- [Work to complete]:
Set the records down once more so that they match the source word for word.

- [Provided data]:
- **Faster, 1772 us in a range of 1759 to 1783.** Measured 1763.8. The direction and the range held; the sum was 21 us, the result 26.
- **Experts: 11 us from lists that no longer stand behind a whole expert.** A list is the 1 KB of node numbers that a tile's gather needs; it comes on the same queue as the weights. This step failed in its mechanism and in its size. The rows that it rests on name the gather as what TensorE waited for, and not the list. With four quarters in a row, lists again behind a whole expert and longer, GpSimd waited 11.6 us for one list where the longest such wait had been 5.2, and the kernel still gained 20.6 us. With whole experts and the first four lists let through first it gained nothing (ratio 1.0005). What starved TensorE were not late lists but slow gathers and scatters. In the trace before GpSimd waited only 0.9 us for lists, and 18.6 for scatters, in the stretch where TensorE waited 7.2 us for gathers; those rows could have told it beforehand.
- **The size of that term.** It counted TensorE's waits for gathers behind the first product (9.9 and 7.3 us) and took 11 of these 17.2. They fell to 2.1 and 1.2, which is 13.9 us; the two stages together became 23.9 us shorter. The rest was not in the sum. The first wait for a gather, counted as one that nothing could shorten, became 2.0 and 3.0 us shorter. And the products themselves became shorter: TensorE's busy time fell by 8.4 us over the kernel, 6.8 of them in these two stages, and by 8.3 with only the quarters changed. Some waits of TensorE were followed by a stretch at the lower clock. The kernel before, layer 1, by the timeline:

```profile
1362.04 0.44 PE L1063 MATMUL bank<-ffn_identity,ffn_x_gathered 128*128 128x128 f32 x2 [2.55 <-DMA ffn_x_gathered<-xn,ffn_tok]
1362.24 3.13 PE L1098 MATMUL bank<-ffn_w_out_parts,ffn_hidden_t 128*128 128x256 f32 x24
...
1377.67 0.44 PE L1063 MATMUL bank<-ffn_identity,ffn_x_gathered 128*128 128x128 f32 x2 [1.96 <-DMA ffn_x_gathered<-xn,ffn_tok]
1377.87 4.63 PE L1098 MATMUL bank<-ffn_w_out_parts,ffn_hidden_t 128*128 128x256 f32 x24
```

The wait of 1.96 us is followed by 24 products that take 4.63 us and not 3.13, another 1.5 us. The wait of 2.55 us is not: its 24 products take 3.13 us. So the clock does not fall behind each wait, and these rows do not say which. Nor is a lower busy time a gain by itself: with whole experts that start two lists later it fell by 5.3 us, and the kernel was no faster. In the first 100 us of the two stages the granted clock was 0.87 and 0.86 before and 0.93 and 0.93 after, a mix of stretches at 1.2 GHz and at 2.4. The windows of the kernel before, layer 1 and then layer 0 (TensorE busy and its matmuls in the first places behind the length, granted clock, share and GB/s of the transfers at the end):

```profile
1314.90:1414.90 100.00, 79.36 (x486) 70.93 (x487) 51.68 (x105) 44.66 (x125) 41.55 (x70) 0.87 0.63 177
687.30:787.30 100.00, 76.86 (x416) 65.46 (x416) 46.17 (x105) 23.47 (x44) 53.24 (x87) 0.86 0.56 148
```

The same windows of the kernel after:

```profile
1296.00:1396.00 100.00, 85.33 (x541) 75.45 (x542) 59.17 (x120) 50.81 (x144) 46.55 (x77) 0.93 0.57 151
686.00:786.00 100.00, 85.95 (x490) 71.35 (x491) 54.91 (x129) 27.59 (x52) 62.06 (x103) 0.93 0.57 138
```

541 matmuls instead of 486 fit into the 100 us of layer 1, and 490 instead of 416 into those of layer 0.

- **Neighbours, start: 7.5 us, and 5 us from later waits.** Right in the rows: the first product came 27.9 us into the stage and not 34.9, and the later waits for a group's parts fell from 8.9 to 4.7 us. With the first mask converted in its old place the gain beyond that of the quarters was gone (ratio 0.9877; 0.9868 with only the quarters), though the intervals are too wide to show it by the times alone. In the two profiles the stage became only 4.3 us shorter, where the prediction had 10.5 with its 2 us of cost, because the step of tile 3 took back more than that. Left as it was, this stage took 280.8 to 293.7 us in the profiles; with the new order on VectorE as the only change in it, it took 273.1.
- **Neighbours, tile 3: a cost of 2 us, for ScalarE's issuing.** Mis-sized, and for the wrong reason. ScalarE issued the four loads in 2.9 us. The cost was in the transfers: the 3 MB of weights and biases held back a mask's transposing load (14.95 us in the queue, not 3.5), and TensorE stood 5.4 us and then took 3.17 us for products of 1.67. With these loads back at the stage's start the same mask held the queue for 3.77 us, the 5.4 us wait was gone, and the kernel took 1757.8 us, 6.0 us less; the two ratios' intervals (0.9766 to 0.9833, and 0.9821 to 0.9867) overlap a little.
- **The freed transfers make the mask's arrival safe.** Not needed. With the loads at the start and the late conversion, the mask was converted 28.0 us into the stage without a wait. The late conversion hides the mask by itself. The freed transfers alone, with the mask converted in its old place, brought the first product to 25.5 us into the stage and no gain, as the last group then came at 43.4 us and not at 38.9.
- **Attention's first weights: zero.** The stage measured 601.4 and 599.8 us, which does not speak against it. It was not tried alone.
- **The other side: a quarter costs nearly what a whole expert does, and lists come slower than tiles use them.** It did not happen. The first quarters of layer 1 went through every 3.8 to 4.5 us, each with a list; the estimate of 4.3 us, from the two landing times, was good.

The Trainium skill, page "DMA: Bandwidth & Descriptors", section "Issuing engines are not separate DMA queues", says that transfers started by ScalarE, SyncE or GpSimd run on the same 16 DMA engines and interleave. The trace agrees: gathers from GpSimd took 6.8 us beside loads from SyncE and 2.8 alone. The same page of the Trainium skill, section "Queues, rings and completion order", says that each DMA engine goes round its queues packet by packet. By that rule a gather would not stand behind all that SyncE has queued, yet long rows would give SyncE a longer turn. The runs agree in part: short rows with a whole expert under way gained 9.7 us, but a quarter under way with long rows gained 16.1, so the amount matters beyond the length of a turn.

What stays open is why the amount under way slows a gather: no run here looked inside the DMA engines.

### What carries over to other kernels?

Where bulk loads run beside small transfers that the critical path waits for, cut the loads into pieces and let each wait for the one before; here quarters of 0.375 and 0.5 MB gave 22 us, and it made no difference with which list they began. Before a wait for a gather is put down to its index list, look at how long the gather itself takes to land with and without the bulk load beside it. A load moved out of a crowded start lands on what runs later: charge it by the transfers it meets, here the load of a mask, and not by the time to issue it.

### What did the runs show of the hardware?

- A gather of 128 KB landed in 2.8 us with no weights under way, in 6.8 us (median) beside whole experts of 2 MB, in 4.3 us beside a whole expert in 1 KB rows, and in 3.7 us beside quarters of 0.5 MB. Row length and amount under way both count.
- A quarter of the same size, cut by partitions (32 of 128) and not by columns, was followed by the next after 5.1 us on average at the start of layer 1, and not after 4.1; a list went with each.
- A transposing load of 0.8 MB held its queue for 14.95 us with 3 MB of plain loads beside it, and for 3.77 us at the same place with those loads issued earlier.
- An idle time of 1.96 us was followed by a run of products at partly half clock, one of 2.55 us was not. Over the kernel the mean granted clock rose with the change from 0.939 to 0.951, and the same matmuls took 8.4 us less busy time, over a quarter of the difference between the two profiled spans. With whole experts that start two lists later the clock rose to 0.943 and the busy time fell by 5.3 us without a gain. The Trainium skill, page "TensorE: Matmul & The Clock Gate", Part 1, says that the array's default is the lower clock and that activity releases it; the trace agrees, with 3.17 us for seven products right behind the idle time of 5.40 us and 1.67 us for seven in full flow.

- [Response to the task]:
- **Faster, 1772 us in a range of 1759 to 1783.** Measured 1763.8. The direction and the range held; the sum was 21 us, the result 26.
- **Experts: 11 us from lists that no longer stand behind a whole expert.** A list is the 1 KB of node numbers that a tile's gather needs; it comes on the same queue as the weights. This step failed in its mechanism and in its size. The rows that it rests on name the gather as what TensorE waited for, and not the list. With four quarters in a row, lists again behind a whole expert and longer, GpSimd waited 11.6 us for one list where the longest such wait had been 5.2, and the kernel still gained 20.6 us. With whole experts and the first four lists let through first it gained nothing (ratio 1.0005). What starved TensorE were not late lists but slow gathers and scatters. In the trace before GpSimd waited only 0.9 us for lists, and 18.6 for scatters, in the stretch where TensorE waited 7.2 us for gathers; those rows could have told it beforehand.
- **The size of that term.** It counted TensorE's waits for gathers behind the first product (9.9 and 7.3 us) and took 11 of these 17.2. They fell to 2.1 and 1.2, which is 13.9 us; the two stages together became 23.9 us shorter. The rest was not in the sum. The first wait for a gather, counted as one that nothing could shorten, became 2.0 and 3.0 us shorter. And the products themselves became shorter: TensorE's busy time fell by 8.4 us over the kernel, 6.8 of them in these two stages, and by 8.3 with only the quarters changed. Some waits of TensorE were followed by a stretch at the lower clock. The kernel before, layer 1, by the timeline:

```profile
1362.04 0.44 PE L1063 MATMUL bank<-ffn_identity,ffn_x_gathered 128*128 128x128 f32 x2 [2.55 <-DMA ffn_x_gathered<-xn,ffn_tok]
1362.24 3.13 PE L1098 MATMUL bank<-ffn_w_out_parts,ffn_hidden_t 128*128 128x256 f32 x24
...
1377.67 0.44 PE L1063 MATMUL bank<-ffn_identity,ffn_x_gathered 128*128 128x128 f32 x2 [1.96 <-DMA ffn_x_gathered<-xn,ffn_tok]
1377.87 4.63 PE L1098 MATMUL bank<-ffn_w_out_parts,ffn_hidden_t 128*128 128x256 f32 x24
```

The wait of 1.96 us is followed by 24 products that take 4.63 us and not 3.13, another 1.5 us. The wait of 2.55 us is not: its 24 products take 3.13 us. So the clock does not fall behind each wait, and these rows do not say which. Nor is a lower busy time a gain by itself: with whole experts that start two lists later it fell by 5.3 us, and the kernel was no faster. In the first 100 us of the two stages the granted clock was 0.87 and 0.86 before and 0.93 and 0.93 after, a mix of stretches at 1.2 GHz and at 2.4. The windows of the kernel before, layer 1 and then layer 0 (TensorE busy and its matmuls in the first places behind the length, granted clock, share and GB/s of the transfers at the end):

```profile
1314.90:1414.90 100.00, 79.36 (x486) 70.93 (x487) 51.68 (x105) 44.66 (x125) 41.55 (x70) 0.87 0.63 177
687.30:787.30 100.00, 76.86 (x416) 65.46 (x416) 46.17 (x105) 23.47 (x44) 53.24 (x87) 0.86 0.56 148
```

The same windows of the kernel after:

```profile
1296.00:1396.00 100.00, 85.33 (x541) 75.45 (x542) 59.17 (x120) 50.81 (x144) 46.55 (x77) 0.93 0.57 151
686.00:786.00 100.00, 85.95 (x490) 71.35 (x491) 54.91 (x129) 27.59 (x52) 62.06 (x103) 0.93 0.57 138
```

541 matmuls instead of 486 fit into the 100 us of layer 1, and 490 instead of 416 into those of layer 0.

- **Neighbours, start: 7.5 us, and 5 us from later waits.** Right in the rows: the first product came 27.9 us into the stage and not 34.9, and the later waits for a group's parts fell from 8.9 to 4.7 us. With the first mask converted in its old place the gain beyond that of the quarters was gone (ratio 0.9877; 0.9868 with only the quarters), though the intervals are too wide to show it by the times alone. In the two profiles the stage became only 4.3 us shorter, where the prediction had 10.5 with its 2 us of cost, because the step of tile 3 took back more than that. Left as it was, this stage took 280.8 to 293.7 us in the profiles; with the new order on VectorE as the only change in it, it took 273.1.
- **Neighbours, tile 3: a cost of 2 us, for ScalarE's issuing.** Mis-sized, and for the wrong reason. ScalarE issued the four loads in 2.9 us. The cost was in the transfers: the 3 MB of weights and biases held back a mask's transposing load (14.95 us in the queue, not 3.5), and TensorE stood 5.4 us and then took 3.17 us for products of 1.67. With these loads back at the stage's start the same mask held the queue for 3.77 us, the 5.4 us wait was gone, and the kernel took 1757.8 us, 6.0 us less; the two ratios' intervals (0.9766 to 0.9833, and 0.9821 to 0.9867) overlap a little.
- **The freed transfers make the mask's arrival safe.** Not needed. With the loads at the start and the late conversion, the mask was converted 28.0 us into the stage without a wait. The late conversion hides the mask by itself. The freed transfers alone, with the mask converted in its old place, brought the first product to 25.5 us into the stage and no gain, as the last group then came at 43.4 us and not at 38.9.
- **Attention's first weights: zero.** The stage measured 601.4 and 599.8 us, which does not speak against it. It was not tried alone.
- **The other side: a quarter costs nearly what a whole expert does, and lists come slower than tiles use them.** It did not happen. The first quarters of layer 1 went through every 3.8 to 4.5 us, each with a list; the estimate of 4.3 us, from the two landing times, was good.

The Trainium skill, page "DMA: Bandwidth & Descriptors", section "Issuing engines are not separate DMA queues", says that transfers started by ScalarE, SyncE or GpSimd run on the same 16 DMA engines and interleave. The trace agrees: gathers from GpSimd took 6.8 us beside loads from SyncE and 2.8 alone. The same page of the Trainium skill, section "Queues, rings and completion order", says that each DMA engine goes round its queues packet by packet. By that rule a gather would not stand behind all that SyncE has queued, yet long rows would give SyncE a longer turn. The runs agree in part: short rows with a whole expert under way gained 9.7 us, but a quarter under way with long rows gained 16.1, so the amount matters beyond the length of a turn.

What stays open is why the amount under way slows a gather: no run here looked inside the DMA engines.

### What carries over to other kernels?

Where bulk loads run beside small transfers that the critical path waits for, cut the loads into pieces and let each wait for the one before; here quarters of 0.375 and 0.5 MB gave 22 us, and it made no difference with which list they began. Before a wait for a gather is put down to its index list, look at how long the gather itself takes to land with and without the bulk load beside it. A load moved out of a crowded start lands on what runs later: charge it by the transfers it meets, here the load of a mask, and not by the time to issue it.

### What did the runs show of the hardware?

- A gather of 128 KB landed in 2.8 us with no weights under way, in 6.8 us (median) beside whole experts of 2 MB, in 4.3 us beside a whole expert in 1 KB rows, and in 3.7 us beside quarters of 0.5 MB. Row length and amount under way both count.
- A quarter of the same size, cut by partitions (32 of 128) and not by columns, was followed by the next after 5.1 us on average at the start of layer 1, and not after 4.1; a list went with each.
- A transposing load of 0.8 MB held its queue for 14.95 us with 3 MB of plain loads beside it, and for 3.77 us at the same place with those loads issued earlier.
- An idle time of 1.96 us was followed by a run of products at partly half clock, one of 2.55 us was not. Over the kernel the mean granted clock rose with the change from 0.939 to 0.951, and the same matmuls took 8.4 us less busy time, over a quarter of the difference between the two profiled spans. With whole experts that start two lists later the clock rose to 0.943 and the busy time fell by 5.3 us without a gain. The Trainium skill, page "TensorE: Matmul & The Clock Gate", Part 1, says that the array's default is the lower clock and that activity releases it; the trace agrees, with 3.17 us for seven products right behind the idle time of 5.40 us and 1.67 us for seven in full flow.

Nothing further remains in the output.